◆ **Prompt**:
Among the entries below, find the lines with the word "inputs" and copy them.
--- Data shown ---
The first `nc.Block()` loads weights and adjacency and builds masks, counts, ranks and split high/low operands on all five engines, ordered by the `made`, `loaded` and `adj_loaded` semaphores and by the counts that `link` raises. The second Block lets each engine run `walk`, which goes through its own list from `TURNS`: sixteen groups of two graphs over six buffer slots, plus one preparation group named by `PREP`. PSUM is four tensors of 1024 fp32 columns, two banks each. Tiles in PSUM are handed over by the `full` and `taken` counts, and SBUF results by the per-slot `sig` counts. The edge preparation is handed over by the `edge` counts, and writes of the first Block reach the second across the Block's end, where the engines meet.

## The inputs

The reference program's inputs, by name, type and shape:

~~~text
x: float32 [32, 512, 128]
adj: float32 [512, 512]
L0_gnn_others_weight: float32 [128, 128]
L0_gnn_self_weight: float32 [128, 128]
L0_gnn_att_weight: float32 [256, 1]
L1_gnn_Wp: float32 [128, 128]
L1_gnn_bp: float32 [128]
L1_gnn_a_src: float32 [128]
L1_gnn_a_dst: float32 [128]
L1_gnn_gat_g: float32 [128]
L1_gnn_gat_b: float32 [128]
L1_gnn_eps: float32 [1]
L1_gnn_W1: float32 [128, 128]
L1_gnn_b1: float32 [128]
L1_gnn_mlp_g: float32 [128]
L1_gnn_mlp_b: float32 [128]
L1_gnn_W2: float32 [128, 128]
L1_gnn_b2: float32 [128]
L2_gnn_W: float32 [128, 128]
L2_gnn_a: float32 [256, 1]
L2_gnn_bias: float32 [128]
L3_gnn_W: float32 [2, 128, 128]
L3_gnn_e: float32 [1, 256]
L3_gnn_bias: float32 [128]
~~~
---
◆ **Response to the exercise**:
## The inputs
The reference program's inputs, by name, type and shape:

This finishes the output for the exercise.